Но «органический материал», как это называется в судебно-медицинских документах, был сильно поврежден термически и для лабораторной работы был уже не пригоден. Так она и жила. На Курском вокзале. С двумя сумками документов. И банкой из-под майонеза. В которой лежали кости её сына.
Вопросы из зала:
— Есть ли на войне место женщинам журналистам?
Аркадий Бабченко: Женщине на войне как журналисту легче, потому что это мужской мир и к ней в любом случае будет больше внимания. Ей будет проще получить какую-то информацию. Сложнее чисто в бытовом плане, потому что это опять же мужской мир. Я может быть сексист, но считаю, что женщине на войне не нужно быть, потому что хотелось бы, чтобы те изменения, которые происходят в голове, женщин не касались. Мы все видели, что война может сделать с человеческим телом. Убьет — ну, убьет. А если в лицо рваным железом попадет? Если лицо оторвет? Челюсть? Глаза выбьет? Ноги оторвет? Обгоришь? Мужик — ладно. Но война когда-то все равно закончится. А женщине будет тяжелее жить с такими ранениями.
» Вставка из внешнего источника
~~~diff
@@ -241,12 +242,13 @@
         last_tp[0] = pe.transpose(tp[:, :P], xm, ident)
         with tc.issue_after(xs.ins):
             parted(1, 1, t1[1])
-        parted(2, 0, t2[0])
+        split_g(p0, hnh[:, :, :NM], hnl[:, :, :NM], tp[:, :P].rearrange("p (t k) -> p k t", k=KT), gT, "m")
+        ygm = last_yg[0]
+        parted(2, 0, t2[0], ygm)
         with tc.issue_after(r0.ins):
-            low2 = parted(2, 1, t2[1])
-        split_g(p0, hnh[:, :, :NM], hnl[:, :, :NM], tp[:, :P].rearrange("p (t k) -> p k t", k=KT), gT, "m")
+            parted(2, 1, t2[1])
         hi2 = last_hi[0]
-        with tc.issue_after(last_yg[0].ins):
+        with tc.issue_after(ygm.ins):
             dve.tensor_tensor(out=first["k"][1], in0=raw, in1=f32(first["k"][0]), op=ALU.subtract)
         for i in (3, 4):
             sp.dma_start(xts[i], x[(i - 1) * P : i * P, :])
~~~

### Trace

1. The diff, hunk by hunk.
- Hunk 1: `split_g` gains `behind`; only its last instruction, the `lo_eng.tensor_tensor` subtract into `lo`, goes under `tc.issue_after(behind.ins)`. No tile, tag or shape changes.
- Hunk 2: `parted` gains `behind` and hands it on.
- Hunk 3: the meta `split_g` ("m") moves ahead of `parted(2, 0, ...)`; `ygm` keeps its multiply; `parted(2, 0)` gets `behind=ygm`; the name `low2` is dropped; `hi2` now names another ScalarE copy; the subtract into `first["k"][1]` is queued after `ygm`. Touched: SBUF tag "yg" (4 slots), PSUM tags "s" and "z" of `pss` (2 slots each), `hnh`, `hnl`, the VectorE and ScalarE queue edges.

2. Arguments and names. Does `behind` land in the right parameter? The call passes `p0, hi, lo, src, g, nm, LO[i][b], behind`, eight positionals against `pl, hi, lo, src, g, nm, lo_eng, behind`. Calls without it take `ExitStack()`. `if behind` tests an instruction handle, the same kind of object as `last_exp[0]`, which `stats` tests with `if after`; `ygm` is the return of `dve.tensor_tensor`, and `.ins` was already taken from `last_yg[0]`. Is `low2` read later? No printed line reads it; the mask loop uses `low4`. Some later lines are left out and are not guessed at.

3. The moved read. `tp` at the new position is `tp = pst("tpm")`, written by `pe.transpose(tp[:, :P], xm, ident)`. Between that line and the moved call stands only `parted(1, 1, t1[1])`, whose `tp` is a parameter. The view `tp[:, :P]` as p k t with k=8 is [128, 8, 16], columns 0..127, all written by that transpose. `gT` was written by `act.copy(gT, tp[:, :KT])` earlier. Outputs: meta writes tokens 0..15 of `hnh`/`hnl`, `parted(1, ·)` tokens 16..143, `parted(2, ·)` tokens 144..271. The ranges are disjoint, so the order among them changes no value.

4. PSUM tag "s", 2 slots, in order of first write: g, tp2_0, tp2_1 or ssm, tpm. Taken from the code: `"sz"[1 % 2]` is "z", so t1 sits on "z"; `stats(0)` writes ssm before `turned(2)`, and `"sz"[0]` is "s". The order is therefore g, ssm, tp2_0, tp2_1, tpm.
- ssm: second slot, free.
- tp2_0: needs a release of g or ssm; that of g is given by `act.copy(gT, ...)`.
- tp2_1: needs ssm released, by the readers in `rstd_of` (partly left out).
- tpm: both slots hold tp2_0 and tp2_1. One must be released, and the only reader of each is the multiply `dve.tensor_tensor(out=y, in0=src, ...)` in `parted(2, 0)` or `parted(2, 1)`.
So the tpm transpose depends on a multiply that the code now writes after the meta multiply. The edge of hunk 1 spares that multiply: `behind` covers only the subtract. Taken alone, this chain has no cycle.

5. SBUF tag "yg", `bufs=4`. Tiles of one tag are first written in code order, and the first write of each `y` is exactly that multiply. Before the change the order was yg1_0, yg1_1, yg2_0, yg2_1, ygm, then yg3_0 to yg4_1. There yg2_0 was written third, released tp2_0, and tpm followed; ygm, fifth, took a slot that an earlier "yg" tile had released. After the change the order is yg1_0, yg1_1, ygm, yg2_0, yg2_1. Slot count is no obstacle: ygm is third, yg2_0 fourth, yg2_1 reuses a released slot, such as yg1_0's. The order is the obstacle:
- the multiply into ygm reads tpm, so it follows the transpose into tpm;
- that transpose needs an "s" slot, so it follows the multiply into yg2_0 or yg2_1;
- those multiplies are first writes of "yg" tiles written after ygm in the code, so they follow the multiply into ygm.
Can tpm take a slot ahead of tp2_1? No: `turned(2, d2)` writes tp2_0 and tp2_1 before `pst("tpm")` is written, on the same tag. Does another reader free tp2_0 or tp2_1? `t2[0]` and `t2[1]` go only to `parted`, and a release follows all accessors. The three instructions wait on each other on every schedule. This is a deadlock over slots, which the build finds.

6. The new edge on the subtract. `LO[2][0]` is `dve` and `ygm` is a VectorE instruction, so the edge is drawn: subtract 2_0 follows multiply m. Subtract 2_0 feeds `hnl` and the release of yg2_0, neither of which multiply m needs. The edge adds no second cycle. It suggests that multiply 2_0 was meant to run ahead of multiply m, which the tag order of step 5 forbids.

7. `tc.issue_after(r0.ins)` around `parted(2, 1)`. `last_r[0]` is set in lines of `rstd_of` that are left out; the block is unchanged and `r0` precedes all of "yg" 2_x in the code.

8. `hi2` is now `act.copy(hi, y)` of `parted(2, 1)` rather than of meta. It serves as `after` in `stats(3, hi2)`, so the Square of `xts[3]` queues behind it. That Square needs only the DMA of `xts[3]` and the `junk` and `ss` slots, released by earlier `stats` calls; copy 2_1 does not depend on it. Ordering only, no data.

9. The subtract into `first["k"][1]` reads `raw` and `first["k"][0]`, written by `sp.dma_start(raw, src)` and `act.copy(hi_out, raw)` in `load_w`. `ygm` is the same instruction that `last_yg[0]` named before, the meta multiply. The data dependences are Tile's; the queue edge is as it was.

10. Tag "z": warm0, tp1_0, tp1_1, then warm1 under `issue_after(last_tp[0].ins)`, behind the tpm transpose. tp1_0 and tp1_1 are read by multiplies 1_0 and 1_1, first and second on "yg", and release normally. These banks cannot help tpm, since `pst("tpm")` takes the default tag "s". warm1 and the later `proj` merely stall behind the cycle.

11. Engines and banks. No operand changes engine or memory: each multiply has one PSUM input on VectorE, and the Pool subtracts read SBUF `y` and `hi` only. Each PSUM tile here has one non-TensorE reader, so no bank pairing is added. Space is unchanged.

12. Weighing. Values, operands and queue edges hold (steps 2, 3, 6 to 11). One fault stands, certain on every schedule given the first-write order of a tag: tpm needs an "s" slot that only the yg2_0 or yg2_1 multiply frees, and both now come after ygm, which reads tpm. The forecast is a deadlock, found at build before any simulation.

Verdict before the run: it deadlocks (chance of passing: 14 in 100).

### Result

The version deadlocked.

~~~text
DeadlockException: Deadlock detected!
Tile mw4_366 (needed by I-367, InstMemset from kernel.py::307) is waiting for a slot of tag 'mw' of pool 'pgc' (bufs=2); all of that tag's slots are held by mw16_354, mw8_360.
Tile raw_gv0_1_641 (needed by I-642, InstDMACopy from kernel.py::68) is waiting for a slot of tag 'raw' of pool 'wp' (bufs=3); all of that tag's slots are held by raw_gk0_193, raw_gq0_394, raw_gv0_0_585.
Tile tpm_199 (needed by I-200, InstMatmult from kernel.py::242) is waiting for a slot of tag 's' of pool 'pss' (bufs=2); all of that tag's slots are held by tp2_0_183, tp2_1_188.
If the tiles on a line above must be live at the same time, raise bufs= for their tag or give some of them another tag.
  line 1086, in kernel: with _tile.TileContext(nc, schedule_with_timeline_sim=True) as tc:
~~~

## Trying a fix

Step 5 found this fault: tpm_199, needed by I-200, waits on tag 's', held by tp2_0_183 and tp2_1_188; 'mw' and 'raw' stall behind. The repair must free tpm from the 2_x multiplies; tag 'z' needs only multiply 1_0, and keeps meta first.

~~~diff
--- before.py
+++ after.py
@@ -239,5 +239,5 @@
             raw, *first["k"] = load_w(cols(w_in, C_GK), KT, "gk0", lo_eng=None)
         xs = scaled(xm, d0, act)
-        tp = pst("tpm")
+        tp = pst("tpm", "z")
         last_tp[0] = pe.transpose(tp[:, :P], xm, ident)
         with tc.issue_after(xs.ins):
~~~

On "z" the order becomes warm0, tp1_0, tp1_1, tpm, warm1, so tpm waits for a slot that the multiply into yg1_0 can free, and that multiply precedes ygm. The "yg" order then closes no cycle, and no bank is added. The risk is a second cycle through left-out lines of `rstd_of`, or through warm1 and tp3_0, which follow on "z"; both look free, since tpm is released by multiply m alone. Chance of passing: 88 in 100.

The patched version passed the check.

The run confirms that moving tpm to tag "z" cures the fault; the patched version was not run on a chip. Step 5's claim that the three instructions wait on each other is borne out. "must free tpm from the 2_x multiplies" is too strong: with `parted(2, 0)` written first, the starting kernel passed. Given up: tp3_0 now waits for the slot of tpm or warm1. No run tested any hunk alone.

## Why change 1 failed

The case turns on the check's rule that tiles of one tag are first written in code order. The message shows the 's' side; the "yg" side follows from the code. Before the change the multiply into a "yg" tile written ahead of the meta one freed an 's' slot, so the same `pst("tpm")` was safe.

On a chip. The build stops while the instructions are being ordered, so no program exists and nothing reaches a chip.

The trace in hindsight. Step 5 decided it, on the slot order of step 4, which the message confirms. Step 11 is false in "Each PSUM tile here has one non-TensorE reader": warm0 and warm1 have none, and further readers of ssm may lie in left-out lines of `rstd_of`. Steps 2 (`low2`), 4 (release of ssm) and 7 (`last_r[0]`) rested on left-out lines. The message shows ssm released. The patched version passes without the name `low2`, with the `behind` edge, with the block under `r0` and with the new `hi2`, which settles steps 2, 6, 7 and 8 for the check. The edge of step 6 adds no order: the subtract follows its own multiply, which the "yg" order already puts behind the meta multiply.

— Имеет ли журналист право брать в руки оружие?
Аркадий Бабченко: Брать в руки оружие – это табу. Только если тебе угрожает непосредственная опасность. Только для непосредственной защиты своей жизни. Журналист на войне – как священник. Если едешь волонтером, то ты обычный гражданин своей страны. Но если работаешь журналистом — то работаешь журналистом. Разгружать «гуманитарку» – да, конечно, без проблем. Но разгружать КАМАЗы с боеприпасами – уже нет. Твоя отстраненность – это с одной стороны хорошо, а с другой – плохо.
Твоя профессиональная обязанность – разделить судьбу батальона, с которым ты находишься там. Если тебе суждено погибнуть с этими людьми, значит, придётся погибнуть. Оружие ты всё равно брать в руки не можешь. Но, с другой стороны, отстраненность является частью твоей безопасности. При попадании в плен это дает тебе возможность защищать себя своей непричастностью.
— Где должна проходить грань в военной журналистике?
Аркадий Бабченко: Нельзя врать. Надо стараться быть объективным. Находясь на одной стороне, ты попадаешь под мировоззрение одних людей. Находясь на другой – под влияние иных. Журналистика – это в какой-то степени предательство. Ты используешь этих людей. Нельзя участвовать в преступлениях. Нельзя провоцировать и пропагандировать. Писать надо так, чтобы никого не подставить. Журналистика – это не писать, что думаешь, это, прежде всего, думать. Думай, о чём пишешь, потому что одно неосторожное слово может стоить кому-то жизни.